[Extracted data entries]
- - - -
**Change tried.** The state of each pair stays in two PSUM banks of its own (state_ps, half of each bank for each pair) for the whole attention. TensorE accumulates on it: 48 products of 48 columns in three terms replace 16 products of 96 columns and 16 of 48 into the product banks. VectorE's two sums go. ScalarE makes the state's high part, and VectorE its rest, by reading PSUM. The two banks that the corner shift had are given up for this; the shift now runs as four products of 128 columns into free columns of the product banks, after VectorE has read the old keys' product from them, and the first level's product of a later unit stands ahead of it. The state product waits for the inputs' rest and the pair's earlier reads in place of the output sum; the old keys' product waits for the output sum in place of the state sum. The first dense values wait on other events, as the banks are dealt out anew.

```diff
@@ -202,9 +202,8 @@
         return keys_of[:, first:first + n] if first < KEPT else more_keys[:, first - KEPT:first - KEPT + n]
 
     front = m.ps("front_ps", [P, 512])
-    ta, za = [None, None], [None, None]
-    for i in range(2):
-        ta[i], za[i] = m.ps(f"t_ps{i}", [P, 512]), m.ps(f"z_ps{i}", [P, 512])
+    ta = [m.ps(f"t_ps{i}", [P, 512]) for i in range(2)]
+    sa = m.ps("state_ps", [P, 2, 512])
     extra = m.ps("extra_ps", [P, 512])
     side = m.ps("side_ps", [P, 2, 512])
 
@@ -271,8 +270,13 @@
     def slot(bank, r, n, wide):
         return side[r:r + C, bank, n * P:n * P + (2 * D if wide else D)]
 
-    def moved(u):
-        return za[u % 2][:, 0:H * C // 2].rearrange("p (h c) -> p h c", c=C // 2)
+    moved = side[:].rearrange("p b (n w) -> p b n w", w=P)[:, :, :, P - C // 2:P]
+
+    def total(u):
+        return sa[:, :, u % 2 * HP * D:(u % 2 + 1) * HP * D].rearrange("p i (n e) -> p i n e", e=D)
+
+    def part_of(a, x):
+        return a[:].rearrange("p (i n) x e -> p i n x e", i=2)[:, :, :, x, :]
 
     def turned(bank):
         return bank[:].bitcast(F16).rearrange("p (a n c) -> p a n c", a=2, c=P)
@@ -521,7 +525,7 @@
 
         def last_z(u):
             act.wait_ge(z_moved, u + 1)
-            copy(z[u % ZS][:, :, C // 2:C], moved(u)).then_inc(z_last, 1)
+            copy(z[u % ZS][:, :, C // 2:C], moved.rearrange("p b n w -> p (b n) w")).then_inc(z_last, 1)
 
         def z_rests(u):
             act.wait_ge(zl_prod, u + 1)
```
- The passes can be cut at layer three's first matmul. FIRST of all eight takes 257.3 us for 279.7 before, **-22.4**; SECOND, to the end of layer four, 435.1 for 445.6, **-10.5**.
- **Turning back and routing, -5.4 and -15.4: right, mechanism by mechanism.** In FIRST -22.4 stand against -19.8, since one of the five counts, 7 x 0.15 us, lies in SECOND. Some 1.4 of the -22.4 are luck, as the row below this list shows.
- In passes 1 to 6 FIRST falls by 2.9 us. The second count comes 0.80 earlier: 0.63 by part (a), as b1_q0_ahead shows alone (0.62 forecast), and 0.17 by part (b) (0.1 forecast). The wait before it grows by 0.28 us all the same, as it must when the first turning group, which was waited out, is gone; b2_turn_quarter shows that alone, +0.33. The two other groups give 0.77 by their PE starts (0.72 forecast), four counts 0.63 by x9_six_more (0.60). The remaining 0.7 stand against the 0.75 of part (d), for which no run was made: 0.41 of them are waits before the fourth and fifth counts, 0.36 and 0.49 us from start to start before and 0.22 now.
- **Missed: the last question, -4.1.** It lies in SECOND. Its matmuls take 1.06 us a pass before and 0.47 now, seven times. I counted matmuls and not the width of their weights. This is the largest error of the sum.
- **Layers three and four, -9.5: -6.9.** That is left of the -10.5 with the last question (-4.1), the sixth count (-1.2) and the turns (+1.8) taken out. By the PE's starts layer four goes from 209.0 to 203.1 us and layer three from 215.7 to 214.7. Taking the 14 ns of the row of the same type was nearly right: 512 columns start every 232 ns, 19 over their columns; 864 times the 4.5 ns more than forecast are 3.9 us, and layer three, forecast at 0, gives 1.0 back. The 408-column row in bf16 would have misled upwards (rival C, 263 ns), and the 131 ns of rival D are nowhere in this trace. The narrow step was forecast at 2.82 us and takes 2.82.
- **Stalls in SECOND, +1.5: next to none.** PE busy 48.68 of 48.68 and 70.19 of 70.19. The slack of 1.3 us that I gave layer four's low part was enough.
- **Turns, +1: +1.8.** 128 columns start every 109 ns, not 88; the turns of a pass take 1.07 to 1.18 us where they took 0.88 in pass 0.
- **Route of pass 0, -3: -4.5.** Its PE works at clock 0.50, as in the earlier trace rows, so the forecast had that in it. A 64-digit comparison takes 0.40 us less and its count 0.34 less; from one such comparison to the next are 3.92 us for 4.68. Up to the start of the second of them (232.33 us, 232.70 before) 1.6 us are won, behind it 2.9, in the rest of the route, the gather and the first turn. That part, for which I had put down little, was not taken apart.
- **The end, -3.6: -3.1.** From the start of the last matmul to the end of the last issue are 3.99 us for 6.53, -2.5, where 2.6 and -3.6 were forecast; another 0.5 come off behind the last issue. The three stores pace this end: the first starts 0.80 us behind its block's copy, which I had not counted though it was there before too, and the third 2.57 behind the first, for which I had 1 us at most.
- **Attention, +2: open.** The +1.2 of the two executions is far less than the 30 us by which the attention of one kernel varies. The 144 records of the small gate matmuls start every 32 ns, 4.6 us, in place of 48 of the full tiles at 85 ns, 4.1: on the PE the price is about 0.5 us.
- - - -
**GOAL OF THE EXERCISE:**
Copy the entries above exactly, leaving none out.

**ANSWER AREA:**
**Change tried.** The state of each pair stays in two PSUM banks of its own (state_ps, half of each bank for each pair) for the whole attention. TensorE accumulates on it: 48 products of 48 columns in three terms replace 16 products of 96 columns and 16 of 48 into the product banks. VectorE's two sums go. ScalarE makes the state's high part, and VectorE its rest, by reading PSUM. The two banks that the corner shift had are given up for this; the shift now runs as four products of 128 columns into free columns of the product banks, after VectorE has read the old keys' product from them, and the first level's product of a later unit stands ahead of it. The state product waits for the inputs' rest and the pair's earlier reads in place of the output sum; the old keys' product waits for the output sum in place of the state sum. The first dense values wait on other events, as the banks are dealt out anew.

```diff
@@ -202,9 +202,8 @@
         return keys_of[:, first:first + n] if first < KEPT else more_keys[:, first - KEPT:first - KEPT + n]
 
     front = m.ps("front_ps", [P, 512])
-    ta, za = [None, None], [None, None]
-    for i in range(2):
-        ta[i], za[i] = m.ps(f"t_ps{i}", [P, 512]), m.ps(f"z_ps{i}", [P, 512])
+    ta = [m.ps(f"t_ps{i}", [P, 512]) for i in range(2)]
+    sa = m.ps("state_ps", [P, 2, 512])
     extra = m.ps("extra_ps", [P, 512])
     side = m.ps("side_ps", [P, 2, 512])
 
@@ -271,8 +270,13 @@
     def slot(bank, r, n, wide):
         return side[r:r + C, bank, n * P:n * P + (2 * D if wide else D)]
 
-    def moved(u):
-        return za[u % 2][:, 0:H * C // 2].rearrange("p (h c) -> p h c", c=C // 2)
+    moved = side[:].rearrange("p b (n w) -> p b n w", w=P)[:, :, :, P - C // 2:P]
+
+    def total(u):
+        return sa[:, :, u % 2 * HP * D:(u % 2 + 1) * HP * D].rearrange("p i (n e) -> p i n e", e=D)
+
+    def part_of(a, x):
+        return a[:].rearrange("p (i n) x e -> p i n x e", i=2)[:, :, :, x, :]
 
     def turned(bank):
         return bank[:].bitcast(F16).rearrange("p (a n c) -> p a n c", a=2, c=P)
@@ -521,7 +525,7 @@
 
         def last_z(u):
             act.wait_ge(z_moved, u + 1)
-            copy(z[u % ZS][:, :, C // 2:C], moved(u)).then_inc(z_last, 1)
+            copy(z[u % ZS][:, :, C // 2:C], moved.rearrange("p b n w -> p (b n) w")).then_inc(z_last, 1)
 
         def z_rests(u):
             act.wait_ge(zl_prod, u + 1)
```
- The passes can be cut at layer three's first matmul. FIRST of all eight takes 257.3 us for 279.7 before, **-22.4**; SECOND, to the end of layer four, 435.1 for 445.6, **-10.5**.
- **Turning back and routing, -5.4 and -15.4: right, mechanism by mechanism.** In FIRST -22.4 stand against -19.8, since one of the five counts, 7 x 0.15 us, lies in SECOND. Some 1.4 of the -22.4 are luck, as the row below this list shows.
- In passes 1 to 6 FIRST falls by 2.9 us. The second count comes 0.80 earlier: 0.63 by part (a), as b1_q0_ahead shows alone (0.62 forecast), and 0.17 by part (b) (0.1 forecast). The wait before it grows by 0.28 us all the same, as it must when the first turning group, which was waited out, is gone; b2_turn_quarter shows that alone, +0.33. The two other groups give 0.77 by their PE starts (0.72 forecast), four counts 0.63 by x9_six_more (0.60). The remaining 0.7 stand against the 0.75 of part (d), for which no run was made: 0.41 of them are waits before the fourth and fifth counts, 0.36 and 0.49 us from start to start before and 0.22 now.
- **Missed: the last question, -4.1.** It lies in SECOND. Its matmuls take 1.06 us a pass before and 0.47 now, seven times. I counted matmuls and not the width of their weights. This is the largest error of the sum.
- **Layers three and four, -9.5: -6.9.** That is left of the -10.5 with the last question (-4.1), the sixth count (-1.2) and the turns (+1.8) taken out. By the PE's starts layer four goes from 209.0 to 203.1 us and layer three from 215.7 to 214.7. Taking the 14 ns of the row of the same type was nearly right: 512 columns start every 232 ns, 19 over their columns; 864 times the 4.5 ns more than forecast are 3.9 us, and layer three, forecast at 0, gives 1.0 back. The 408-column row in bf16 would have misled upwards (rival C, 263 ns), and the 131 ns of rival D are nowhere in this trace. The narrow step was forecast at 2.82 us and takes 2.82.
- **Stalls in SECOND, +1.5: next to none.** PE busy 48.68 of 48.68 and 70.19 of 70.19. The slack of 1.3 us that I gave layer four's low part was enough.
- **Turns, +1: +1.8.** 128 columns start every 109 ns, not 88; the turns of a pass take 1.07 to 1.18 us where they took 0.88 in pass 0.
- **Route of pass 0, -3: -4.5.** Its PE works at clock 0.50, as in the earlier trace rows, so the forecast had that in it. A 64-digit comparison takes 0.40 us less and its count 0.34 less; from one such comparison to the next are 3.92 us for 4.68. Up to the start of the second of them (232.33 us, 232.70 before) 1.6 us are won, behind it 2.9, in the rest of the route, the gather and the first turn. That part, for which I had put down little, was not taken apart.
- **The end, -3.6: -3.1.** From the start of the last matmul to the end of the last issue are 3.99 us for 6.53, -2.5, where 2.6 and -3.6 were forecast; another 0.5 come off behind the last issue. The three stores pace this end: the first starts 0.80 us behind its block's copy, which I had not counted though it was there before too, and the third 2.57 behind the first, for which I had 1 us at most.
- **Attention, +2: open.** The +1.2 of the two executions is far less than the 30 us by which the attention of one kernel varies. The 144 records of the small gate matmuls start every 32 ns, 4.6 us, in place of 48 of the full tiles at 85 ns, 4.1: on the PE the price is about 0.5 us.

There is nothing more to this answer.